The opposition (federal Labor) are also in favour of the NEG but they want the 2030 emissions reduction target increased from 26% to 45%:

“We are still very keen on trying to find a bipartisan way through the deep energy crisis that has emerged under this Prime Minister,” shadow energy and climate change minister Mark Butler said.

“We will continue to fight for a much more ambitious investment setting for this sector so you do see new renewable energy jobs and investment and you do see downward pressure on power prices.”

According to former PM Tony Abbot, the NEG still needs a lot of work as most of its support is currently ‘conditional’ and at least a dozen members of the Coalition had expressed concern about the NEG. Abbot said that the provided explanations of how the NEG “might theoretically get prices down” sounded “like merchant bankers’ gobbledegook”:

‘We’ve got to be loyal to our electorates and to party members too and not show the unity of lemmings.’,” Mr Abbott continued.

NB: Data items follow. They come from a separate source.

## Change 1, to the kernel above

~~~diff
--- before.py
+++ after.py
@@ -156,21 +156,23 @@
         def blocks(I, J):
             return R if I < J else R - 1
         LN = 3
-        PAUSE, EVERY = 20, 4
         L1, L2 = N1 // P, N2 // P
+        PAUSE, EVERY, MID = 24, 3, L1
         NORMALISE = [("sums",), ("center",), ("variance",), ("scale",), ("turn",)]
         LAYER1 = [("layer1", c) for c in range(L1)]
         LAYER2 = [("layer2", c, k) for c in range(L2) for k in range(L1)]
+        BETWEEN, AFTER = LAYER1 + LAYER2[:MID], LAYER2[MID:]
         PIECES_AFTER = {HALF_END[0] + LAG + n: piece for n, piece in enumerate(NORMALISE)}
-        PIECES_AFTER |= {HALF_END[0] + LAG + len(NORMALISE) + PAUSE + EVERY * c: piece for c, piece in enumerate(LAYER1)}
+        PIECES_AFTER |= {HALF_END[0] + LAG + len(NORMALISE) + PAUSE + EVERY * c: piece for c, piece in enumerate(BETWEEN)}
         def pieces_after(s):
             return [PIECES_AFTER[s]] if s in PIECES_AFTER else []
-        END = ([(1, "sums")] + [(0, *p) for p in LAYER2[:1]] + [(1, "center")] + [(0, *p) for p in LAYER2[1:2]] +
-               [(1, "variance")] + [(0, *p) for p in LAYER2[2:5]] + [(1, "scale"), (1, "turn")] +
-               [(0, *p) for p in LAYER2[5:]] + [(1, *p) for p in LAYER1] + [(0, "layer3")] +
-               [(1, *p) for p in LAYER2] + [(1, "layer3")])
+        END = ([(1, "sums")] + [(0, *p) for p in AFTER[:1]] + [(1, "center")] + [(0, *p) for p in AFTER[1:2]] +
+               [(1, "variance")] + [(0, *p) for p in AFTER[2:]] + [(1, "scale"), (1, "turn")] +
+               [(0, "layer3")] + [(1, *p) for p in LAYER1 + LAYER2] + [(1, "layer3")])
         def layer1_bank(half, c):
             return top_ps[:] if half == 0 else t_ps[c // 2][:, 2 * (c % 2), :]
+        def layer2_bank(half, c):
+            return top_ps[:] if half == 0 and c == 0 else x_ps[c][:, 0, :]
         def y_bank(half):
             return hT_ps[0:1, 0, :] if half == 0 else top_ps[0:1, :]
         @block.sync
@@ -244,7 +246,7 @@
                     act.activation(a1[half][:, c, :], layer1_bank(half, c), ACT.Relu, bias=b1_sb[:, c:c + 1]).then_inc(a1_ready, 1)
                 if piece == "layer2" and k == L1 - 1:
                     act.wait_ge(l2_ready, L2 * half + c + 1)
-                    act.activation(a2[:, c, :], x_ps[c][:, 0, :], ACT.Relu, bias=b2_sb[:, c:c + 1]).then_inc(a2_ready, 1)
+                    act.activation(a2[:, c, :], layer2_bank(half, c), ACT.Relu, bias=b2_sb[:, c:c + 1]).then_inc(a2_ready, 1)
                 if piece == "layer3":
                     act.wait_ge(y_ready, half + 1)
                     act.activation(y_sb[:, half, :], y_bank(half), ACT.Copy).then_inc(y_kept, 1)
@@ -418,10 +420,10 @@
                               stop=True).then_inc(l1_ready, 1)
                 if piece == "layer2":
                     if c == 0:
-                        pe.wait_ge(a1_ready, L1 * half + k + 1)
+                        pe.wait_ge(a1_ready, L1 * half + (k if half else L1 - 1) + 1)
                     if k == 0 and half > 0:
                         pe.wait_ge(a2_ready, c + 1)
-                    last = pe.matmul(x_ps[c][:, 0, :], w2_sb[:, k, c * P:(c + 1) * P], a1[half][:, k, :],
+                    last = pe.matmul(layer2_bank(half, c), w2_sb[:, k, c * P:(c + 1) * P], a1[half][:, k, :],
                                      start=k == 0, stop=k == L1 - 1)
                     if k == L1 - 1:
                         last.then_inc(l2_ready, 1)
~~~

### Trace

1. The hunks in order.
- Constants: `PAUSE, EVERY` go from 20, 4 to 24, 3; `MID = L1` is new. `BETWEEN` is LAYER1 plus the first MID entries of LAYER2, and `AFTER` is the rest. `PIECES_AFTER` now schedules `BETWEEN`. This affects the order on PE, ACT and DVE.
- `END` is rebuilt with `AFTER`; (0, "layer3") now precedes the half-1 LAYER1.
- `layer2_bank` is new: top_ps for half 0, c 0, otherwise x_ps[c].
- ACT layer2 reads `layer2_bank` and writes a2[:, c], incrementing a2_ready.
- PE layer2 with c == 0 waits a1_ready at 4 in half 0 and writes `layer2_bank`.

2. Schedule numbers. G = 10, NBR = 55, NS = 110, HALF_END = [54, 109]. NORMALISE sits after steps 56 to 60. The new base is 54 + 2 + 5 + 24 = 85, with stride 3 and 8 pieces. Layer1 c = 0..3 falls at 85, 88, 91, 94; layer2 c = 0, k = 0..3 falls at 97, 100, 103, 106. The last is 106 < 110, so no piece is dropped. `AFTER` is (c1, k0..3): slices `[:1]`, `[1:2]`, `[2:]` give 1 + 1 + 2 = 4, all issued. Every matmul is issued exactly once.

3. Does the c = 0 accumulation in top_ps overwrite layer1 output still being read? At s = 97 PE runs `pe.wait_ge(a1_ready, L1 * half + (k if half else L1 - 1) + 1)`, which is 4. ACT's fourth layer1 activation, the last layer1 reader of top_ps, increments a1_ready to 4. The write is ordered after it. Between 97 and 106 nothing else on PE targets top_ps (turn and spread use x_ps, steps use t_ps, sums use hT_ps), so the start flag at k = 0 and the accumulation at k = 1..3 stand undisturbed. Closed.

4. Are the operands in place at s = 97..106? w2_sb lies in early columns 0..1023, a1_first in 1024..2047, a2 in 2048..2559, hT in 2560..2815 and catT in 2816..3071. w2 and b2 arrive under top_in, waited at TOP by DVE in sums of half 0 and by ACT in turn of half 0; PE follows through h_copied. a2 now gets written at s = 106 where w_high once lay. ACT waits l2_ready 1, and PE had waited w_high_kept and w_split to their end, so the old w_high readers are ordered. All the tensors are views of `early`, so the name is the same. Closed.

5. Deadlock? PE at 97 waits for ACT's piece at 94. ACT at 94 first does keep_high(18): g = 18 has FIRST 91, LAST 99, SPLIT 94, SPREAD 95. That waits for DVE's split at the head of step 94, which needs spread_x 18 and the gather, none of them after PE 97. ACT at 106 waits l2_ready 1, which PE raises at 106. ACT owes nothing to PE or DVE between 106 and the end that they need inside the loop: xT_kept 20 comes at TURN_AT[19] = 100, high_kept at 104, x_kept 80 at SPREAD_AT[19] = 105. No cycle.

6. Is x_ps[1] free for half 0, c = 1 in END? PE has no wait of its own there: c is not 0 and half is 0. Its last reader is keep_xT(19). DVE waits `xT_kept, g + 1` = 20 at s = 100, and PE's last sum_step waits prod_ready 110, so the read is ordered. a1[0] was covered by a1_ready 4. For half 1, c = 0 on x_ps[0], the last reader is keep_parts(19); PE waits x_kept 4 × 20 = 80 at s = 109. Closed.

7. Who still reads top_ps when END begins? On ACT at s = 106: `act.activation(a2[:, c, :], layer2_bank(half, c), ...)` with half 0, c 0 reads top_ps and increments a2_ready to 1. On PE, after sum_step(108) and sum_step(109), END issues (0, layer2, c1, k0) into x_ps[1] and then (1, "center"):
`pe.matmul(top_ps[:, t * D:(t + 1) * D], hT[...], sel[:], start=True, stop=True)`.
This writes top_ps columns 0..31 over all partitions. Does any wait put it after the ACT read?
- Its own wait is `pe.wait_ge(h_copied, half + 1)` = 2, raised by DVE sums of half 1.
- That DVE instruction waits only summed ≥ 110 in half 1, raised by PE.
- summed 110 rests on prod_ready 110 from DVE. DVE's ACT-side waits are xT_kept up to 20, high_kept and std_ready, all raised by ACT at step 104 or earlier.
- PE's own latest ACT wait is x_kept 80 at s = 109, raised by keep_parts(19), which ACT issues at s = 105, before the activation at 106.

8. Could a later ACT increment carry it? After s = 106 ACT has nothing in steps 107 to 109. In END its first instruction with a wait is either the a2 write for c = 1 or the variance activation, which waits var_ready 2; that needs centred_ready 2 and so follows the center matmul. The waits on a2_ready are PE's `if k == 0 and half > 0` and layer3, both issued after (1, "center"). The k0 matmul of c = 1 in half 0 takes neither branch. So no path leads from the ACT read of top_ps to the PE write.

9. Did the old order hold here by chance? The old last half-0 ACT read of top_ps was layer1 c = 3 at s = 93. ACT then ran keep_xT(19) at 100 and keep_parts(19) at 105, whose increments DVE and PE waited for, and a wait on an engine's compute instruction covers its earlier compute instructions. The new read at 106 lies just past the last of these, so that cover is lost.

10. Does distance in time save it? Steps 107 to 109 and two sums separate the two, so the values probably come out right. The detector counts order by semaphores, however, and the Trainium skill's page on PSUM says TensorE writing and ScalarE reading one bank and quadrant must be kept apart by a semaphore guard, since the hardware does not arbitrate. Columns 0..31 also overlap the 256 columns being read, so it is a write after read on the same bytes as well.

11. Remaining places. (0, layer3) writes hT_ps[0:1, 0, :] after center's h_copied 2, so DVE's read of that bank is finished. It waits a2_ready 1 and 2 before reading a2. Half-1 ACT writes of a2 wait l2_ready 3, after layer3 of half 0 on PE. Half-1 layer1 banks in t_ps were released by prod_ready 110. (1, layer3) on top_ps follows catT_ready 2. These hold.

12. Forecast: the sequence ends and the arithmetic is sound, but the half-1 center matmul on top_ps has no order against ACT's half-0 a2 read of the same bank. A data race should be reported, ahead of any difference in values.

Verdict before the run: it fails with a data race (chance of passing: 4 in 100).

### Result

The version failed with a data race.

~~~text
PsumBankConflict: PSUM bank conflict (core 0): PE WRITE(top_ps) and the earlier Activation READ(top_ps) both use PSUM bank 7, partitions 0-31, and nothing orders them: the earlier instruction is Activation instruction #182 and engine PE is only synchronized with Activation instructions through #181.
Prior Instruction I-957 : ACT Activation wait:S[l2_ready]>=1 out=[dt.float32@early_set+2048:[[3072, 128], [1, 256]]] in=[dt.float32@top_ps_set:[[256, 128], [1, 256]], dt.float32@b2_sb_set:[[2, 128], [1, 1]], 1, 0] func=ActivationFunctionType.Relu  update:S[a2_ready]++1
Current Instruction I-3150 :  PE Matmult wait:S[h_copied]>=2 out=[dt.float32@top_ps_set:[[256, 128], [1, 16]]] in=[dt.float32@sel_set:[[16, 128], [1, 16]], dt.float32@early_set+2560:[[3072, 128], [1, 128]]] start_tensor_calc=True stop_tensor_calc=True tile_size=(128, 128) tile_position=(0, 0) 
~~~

The Australian Financial Review has the numbers at 26 MPs supporting the policy and around 10 yet to be convinced. 

For the next steps, the state ministers will be asked to support a month long public consultation on laws which will affect their constituents. The state legislation should then be finalised by the end of October and we’ll see what sort of shape (if any) the NEG is at that point. Federal legislation tied to the NEG will be introduced within the next 10 days.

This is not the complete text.